What if instead of startling someone you could stople them. Just like, do something that makes them instantly really relaxed
Drinking alcohol can lead to many things, like uneating your food.
ME: Tear this breadstick open, I think you’re gonna like what’s inside.
GIRLFRIEND: YOU DIDN’T! {breaks it open} It’s just filled with cheese.
ME: Happy 10th anniversary babe.
me: i’m going to make one of those diagrams that uses circles
dracula: venn
me: probably tomorrow
Yeah sex is great, but have you ever rubbed your eyes for a really long time? O. M. G.
After significant research, I can confirm that toddlers will not go away if you ignore them.
I bought a book on eBay called, ‘How to scam on eBay’.
That was two months ago, and it’s not arrived yet.
Ikea said if they catch me stealing any more kitchen utensils I’ll be banned for life. But I’m willing to take the whisk.
Col Mustard: We’ll have a quiet night
Miss Scarlet: No murdering!
Professor Plum: No one dying tonight!
Me: What’s wrong? Are you all “board” of it lmao
*long pause*
Col Mustard: Maybe a little murdering
Miss Scarlet: Toss me that candlestick
*Brings 8 year old back to hospital nursery with receipt*
This one doesn’t listen anymore…Can I get a new one?
No, I would NEVER put you on mute
I just got a paper cut from a 108 yr old book so I’m sitting here waiting to turn into a vampire
Wife to our oldest daughter: “Go brush your teeth with your sister.”
Me to our oldest daughter: “Sweetie, don’t listen to your mother. Use a toothbrush.”
GOD: my latest creation will have the body of an ape, the voice box of a parrot, the skin of a pig, and the intelligence of a dolphin. I call it Human, and it will destroy everything else I’ve made
ANGELS: [confused applause]
Almonds are good for when I want to have a healthy snack and want to stop having twelve dollars.

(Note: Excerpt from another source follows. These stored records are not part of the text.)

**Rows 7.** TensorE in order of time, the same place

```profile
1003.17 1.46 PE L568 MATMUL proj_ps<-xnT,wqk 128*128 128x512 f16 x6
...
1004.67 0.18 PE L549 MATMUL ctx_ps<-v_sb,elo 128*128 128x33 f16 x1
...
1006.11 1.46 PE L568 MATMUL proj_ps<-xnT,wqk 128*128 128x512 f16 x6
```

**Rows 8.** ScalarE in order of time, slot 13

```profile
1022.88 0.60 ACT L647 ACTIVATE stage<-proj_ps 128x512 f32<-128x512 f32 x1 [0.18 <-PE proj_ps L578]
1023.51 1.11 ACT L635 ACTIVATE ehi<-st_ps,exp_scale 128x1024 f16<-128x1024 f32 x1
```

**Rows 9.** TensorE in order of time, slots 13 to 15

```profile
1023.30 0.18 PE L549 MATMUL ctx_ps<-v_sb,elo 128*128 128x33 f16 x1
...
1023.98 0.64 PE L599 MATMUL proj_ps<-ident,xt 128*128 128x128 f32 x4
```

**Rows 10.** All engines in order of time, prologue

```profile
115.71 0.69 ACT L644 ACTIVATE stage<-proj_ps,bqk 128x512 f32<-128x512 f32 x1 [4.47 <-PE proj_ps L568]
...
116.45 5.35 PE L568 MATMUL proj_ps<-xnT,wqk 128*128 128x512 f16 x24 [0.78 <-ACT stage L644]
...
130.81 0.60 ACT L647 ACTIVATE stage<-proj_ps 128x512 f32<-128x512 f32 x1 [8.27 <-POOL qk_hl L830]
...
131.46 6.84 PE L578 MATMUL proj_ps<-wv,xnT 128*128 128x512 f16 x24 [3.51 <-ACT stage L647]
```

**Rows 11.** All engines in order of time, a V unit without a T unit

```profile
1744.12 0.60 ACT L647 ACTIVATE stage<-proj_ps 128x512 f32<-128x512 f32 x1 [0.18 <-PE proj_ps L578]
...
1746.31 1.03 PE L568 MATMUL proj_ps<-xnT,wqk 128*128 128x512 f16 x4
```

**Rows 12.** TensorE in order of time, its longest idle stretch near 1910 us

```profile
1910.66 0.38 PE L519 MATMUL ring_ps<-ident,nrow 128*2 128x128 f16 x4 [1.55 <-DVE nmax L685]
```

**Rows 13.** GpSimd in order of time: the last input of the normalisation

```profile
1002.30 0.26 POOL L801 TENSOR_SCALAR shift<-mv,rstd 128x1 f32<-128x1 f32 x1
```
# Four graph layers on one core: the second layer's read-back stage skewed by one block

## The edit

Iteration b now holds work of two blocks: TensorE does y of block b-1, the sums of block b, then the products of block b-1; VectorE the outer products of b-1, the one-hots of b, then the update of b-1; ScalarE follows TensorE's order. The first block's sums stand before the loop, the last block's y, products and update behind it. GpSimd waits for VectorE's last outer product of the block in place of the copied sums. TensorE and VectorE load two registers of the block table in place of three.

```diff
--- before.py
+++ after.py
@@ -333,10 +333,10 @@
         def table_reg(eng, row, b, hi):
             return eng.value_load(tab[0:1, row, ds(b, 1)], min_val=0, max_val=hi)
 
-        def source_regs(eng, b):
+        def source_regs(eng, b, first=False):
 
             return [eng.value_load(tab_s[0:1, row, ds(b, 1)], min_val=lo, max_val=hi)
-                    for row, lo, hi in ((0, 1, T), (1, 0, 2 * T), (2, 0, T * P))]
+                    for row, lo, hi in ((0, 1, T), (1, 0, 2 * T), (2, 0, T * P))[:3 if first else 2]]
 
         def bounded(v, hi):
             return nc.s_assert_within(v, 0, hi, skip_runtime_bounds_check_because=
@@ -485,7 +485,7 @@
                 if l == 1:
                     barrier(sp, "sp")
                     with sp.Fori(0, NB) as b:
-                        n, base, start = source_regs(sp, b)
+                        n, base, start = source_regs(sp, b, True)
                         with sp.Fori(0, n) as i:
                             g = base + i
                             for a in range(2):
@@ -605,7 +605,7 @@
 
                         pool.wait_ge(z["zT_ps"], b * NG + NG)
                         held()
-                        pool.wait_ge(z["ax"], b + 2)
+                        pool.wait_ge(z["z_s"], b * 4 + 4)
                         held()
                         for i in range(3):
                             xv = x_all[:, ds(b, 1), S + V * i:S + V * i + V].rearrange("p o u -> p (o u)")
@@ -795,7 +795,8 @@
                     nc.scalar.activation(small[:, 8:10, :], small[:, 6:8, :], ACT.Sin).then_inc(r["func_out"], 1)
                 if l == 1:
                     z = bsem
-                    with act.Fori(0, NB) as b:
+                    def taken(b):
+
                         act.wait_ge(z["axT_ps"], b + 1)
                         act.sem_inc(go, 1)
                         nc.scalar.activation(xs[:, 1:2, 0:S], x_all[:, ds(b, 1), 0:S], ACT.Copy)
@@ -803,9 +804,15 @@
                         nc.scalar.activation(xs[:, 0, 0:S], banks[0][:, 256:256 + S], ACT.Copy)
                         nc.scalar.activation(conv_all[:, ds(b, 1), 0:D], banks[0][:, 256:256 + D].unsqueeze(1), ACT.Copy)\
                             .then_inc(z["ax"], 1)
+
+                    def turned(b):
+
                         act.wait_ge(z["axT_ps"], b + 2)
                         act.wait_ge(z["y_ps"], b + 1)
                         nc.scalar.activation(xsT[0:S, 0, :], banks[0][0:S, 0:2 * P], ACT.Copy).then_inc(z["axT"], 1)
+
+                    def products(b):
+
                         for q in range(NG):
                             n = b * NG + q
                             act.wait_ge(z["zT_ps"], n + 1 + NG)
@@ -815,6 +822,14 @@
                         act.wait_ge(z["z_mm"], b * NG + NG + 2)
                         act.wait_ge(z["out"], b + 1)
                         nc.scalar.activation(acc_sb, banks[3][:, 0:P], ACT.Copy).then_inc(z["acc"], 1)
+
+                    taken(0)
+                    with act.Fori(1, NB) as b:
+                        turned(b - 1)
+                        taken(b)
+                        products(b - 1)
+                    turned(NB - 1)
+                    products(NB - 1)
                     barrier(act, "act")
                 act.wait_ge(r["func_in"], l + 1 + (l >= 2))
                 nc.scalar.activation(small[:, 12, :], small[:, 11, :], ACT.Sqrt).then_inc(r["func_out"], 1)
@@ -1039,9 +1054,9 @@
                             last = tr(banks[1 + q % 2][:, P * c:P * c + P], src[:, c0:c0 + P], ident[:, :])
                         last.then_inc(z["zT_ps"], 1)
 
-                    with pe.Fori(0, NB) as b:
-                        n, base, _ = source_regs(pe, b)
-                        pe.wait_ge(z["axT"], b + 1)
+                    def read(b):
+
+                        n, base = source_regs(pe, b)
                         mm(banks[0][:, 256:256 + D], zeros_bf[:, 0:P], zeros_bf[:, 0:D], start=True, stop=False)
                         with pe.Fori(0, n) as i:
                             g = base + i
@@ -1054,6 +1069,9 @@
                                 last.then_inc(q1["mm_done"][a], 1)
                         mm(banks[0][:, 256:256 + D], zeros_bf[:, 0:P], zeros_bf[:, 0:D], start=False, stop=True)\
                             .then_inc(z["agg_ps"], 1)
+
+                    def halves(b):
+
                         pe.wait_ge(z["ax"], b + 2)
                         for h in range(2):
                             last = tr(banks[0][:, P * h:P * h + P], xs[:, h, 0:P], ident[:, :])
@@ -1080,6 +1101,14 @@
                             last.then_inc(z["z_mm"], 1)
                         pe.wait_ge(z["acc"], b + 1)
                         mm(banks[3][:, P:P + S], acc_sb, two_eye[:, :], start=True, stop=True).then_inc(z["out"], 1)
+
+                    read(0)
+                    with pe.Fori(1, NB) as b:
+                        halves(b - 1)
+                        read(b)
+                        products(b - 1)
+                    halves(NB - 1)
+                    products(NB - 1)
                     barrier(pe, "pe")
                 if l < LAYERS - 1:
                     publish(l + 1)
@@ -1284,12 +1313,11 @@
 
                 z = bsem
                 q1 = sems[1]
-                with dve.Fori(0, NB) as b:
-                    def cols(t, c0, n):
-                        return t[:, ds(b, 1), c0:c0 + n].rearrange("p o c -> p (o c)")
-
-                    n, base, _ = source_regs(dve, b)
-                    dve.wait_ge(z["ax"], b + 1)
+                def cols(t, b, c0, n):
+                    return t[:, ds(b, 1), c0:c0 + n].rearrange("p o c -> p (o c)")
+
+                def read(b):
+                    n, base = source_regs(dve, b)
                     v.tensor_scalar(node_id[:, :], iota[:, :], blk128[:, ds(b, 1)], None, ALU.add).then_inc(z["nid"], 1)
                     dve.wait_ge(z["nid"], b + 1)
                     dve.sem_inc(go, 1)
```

I mainly get my exercise by awkwardly running to doors when people hold them open for me
When you’re too stoned to be in a meeting and someone asks your opinion just say “well it’s a numbers game” and watch everyone nod in agreement
“I’m so tired of that little piece of cheese.”
-My gramma, talking about SpongeBob
100% per cent of survey respondents said: help us get out of this tall tree. we didn’t know this survey involved being stuck in a tree
Whenever I’m feeling stressed I like to take a deep breath & think about every mistake I have ever made.
Haters gonna hate…
Masters gonna bate.
White people only love Cinco de Mayo because it has mayo in it
If i was married i’d wake her up with “huh? what was that” 7-8 times a night
Please please please please please please please…
-me, flushing someone else’s toilet
[emptying spam]
ME: Why do I have so much canned meat?